We continued on to Memphis for more family touring. We visited Mud Island and enjoyed barbeque and blues on Beale Street. Each stop in the tour, I spent at least a couple hours looking through the local booksellers. Finally, in Houston, at Half Price Books near the Rice University campus, I hit the motherlode.
I was browsing the science section and coming up empty again, when I noticed a cute clerk walking by. Amit’s influence had been rubbing off on me, and I decided to try an approach. “Hi there.”
“Hi,” she said, “May I help you find something?”
“I was looking for Franklin’s Electric Waves,” I replied.

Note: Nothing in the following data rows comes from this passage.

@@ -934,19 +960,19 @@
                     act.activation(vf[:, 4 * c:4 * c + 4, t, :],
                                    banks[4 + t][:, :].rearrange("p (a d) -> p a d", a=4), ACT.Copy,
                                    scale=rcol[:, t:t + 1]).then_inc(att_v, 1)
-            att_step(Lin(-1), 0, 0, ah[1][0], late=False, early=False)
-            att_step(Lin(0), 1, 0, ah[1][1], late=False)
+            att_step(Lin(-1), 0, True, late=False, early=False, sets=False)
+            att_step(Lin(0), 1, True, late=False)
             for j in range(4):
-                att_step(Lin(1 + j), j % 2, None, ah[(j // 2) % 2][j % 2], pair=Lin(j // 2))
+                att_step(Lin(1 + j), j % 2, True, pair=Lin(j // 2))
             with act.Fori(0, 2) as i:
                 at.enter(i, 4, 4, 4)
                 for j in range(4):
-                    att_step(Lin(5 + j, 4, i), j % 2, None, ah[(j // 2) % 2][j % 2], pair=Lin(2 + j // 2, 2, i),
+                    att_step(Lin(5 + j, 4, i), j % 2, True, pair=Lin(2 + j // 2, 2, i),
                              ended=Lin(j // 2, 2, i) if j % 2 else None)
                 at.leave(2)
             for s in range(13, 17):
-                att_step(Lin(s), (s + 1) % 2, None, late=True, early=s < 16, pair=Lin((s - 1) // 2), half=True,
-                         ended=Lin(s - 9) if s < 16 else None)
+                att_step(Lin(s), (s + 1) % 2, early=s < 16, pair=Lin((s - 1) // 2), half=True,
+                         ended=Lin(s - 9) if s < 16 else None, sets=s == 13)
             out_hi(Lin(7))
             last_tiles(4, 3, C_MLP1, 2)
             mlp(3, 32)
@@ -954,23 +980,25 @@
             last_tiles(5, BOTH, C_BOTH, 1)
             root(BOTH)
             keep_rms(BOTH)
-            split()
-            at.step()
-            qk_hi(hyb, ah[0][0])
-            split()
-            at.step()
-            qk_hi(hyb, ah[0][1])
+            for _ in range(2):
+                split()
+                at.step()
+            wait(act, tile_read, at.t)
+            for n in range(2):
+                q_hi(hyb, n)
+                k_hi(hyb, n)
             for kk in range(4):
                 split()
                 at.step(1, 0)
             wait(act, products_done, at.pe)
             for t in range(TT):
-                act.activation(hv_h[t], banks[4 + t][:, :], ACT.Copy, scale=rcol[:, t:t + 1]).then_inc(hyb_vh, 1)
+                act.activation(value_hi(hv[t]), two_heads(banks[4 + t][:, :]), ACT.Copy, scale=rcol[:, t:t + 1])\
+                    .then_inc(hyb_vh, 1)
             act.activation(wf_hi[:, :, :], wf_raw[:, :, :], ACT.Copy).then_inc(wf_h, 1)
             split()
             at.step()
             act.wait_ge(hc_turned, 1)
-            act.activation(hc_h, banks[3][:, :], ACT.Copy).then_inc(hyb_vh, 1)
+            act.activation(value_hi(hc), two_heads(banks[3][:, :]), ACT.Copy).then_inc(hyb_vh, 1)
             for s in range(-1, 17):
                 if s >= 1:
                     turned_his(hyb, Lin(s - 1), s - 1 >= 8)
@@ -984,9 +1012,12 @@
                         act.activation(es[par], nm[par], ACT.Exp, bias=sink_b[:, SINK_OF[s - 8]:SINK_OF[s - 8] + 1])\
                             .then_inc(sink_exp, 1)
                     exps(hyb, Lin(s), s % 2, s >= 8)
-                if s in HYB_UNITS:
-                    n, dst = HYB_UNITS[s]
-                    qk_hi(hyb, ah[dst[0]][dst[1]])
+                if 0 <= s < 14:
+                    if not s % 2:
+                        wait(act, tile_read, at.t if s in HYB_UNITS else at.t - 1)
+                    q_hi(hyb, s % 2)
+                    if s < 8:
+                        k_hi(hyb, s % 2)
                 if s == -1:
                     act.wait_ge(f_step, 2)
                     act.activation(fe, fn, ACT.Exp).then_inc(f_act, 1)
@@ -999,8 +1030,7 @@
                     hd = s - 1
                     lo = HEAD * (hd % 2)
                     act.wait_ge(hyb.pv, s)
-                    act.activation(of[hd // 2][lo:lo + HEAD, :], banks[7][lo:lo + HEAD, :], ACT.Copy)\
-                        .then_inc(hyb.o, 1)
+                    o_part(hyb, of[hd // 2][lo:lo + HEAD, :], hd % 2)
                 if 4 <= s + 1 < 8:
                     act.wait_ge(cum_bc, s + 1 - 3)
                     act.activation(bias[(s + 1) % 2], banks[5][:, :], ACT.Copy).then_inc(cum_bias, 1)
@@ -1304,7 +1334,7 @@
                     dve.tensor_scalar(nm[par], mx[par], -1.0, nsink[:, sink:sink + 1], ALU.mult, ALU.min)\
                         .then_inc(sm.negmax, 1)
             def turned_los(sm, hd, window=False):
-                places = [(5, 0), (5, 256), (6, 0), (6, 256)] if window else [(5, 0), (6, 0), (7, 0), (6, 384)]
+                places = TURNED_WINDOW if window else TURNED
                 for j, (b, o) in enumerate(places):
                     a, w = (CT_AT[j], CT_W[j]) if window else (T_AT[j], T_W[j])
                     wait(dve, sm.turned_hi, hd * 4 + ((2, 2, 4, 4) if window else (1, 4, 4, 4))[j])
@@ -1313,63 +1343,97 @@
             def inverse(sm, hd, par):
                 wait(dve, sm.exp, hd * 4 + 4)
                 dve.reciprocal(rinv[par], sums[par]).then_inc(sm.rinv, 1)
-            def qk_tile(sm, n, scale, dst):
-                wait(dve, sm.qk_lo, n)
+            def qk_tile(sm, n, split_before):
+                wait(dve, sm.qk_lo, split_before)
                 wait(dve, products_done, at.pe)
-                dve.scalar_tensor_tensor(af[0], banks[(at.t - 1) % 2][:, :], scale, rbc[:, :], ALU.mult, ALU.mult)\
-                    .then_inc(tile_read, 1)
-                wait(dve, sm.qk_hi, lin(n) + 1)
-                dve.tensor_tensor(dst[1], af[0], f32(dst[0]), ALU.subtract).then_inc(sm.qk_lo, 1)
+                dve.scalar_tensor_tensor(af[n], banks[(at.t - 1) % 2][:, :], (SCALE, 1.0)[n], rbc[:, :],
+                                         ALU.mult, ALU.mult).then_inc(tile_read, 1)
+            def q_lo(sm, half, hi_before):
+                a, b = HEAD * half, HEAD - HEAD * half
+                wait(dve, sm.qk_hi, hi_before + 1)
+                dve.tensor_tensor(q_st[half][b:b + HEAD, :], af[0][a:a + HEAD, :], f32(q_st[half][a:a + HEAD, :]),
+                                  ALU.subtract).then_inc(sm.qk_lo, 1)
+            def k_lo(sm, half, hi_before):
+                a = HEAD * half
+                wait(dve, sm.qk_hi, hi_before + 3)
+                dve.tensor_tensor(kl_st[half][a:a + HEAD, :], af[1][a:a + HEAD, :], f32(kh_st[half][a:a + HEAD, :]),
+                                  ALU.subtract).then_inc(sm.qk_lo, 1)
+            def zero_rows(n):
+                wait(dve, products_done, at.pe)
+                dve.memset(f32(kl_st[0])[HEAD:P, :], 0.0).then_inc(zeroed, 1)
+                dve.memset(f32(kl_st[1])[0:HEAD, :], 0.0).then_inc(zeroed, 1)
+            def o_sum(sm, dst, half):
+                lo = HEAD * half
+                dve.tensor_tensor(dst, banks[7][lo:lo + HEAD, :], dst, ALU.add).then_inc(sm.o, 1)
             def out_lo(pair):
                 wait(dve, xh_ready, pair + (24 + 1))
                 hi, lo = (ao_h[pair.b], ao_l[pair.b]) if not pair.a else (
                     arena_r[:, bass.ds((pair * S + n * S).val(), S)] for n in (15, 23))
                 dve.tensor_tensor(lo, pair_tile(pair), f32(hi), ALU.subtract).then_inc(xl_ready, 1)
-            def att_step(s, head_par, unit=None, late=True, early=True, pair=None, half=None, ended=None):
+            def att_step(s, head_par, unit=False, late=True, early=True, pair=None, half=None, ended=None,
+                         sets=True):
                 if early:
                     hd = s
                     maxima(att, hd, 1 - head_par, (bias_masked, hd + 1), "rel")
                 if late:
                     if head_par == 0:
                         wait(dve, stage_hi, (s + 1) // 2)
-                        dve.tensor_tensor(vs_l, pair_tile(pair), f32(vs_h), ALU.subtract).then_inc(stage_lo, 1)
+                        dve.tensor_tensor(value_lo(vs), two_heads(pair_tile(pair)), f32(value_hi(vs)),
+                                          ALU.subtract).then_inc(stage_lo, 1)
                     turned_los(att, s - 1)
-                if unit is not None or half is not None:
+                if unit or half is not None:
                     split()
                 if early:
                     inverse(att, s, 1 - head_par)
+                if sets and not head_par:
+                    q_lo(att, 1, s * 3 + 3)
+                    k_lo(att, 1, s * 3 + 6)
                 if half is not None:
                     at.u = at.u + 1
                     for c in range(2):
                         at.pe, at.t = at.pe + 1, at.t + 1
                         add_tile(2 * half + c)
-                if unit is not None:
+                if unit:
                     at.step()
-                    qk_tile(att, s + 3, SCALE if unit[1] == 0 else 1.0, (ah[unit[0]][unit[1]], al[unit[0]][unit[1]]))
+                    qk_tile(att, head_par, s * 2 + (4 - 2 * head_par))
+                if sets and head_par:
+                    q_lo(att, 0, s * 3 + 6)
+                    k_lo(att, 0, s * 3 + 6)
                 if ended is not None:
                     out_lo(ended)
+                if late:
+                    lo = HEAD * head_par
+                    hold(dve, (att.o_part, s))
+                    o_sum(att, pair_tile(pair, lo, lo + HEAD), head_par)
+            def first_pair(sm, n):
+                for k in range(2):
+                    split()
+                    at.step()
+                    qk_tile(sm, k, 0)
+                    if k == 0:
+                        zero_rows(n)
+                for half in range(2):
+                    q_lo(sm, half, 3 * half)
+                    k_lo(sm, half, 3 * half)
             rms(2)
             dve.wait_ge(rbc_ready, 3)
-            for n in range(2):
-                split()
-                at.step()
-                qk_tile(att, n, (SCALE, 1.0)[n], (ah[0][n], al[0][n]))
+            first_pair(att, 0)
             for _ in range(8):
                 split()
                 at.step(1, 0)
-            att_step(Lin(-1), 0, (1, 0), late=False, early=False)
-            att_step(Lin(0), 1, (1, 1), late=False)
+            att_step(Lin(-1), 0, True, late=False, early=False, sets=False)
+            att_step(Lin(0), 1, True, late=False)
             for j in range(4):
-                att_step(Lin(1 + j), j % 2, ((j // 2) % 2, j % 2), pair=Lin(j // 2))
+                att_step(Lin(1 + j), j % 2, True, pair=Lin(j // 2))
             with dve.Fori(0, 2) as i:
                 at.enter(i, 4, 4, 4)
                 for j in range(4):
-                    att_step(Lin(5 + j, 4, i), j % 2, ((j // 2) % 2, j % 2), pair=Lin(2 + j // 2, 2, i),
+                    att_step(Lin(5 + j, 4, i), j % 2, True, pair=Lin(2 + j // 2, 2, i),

“Oh!” She said excitedly. “I think we have that, but it’s a special order for another customer.” My heart rose and then sank between beats. I followed her to the service desk, where I spotted the plain, blueish book on the shelf behind the desk. Yes, that was definitely a copy of Franklin’s Electric Waves. So close, yet the prize was tantalizingly out of reach. My mind raced, trying to figure out how to handle this while she continued looking. Eventually she found the book I’d already spotted. By then, inspiration had struck.
“May I take a look? I’ll be careful.”
“I suppose so,” she said. I picked up Electric Waves. She continued, “Please be extra careful. This is a very special book because it has a particular printing flaw.”
A what? Really? I struggled to maintain an even tone. “Oh, what kind of printing flaw? I don’t see anything wrong with it.” I leafed casually through the Franklin text, pausing just a moment to glance at page 115. There was the extra Heaviside text about the bouncing waves, just like the Tolliver Library copy! I casually kept on leafing as if I saw nothing special. There was a packing slip in the back of the book: Xueshu Quan with an address in Arlington, Virginia. I silently repeated the name and address repeatedly,
willing it into my memory.
“I’m not sure exactly about the printing flaw,” the clerk said. “Our customer had us scan and fax one of the pages to him so he could look at it.”
“Oh, which page?” I asked.
“Page 115,” she said. Oh my. I casually opened the book to page 115.
In his forthcoming third volume, Heaviside will elaborate on his remarkable theory of wave interference whereby electric waves bounce off each other. This ingenious discovery promises to unlock similar valuable insights.
Yup. There was the ‘printing flaw,’ all right. “Gee, that’s funny,” I said. “There doesn’t seem to be anything wrong with that page.”
“I know,” she said, “It’s so crazy! Apparently that page makes this a $1000 dollar book!”
“Wow!” I said in honest amazement. I stole another sneak peek at my new friend, Xueshu Quan from Arlington, Virginia. This time I worked on his cell phone number and e-mail address. “It must be so cool to work in a place where any day, you might uncover a secret treasure!”
“I never thought of it that way,” she said with a bright smile, “but I guess you’re right. Only, this is the first time I found a book that’s so valuable.”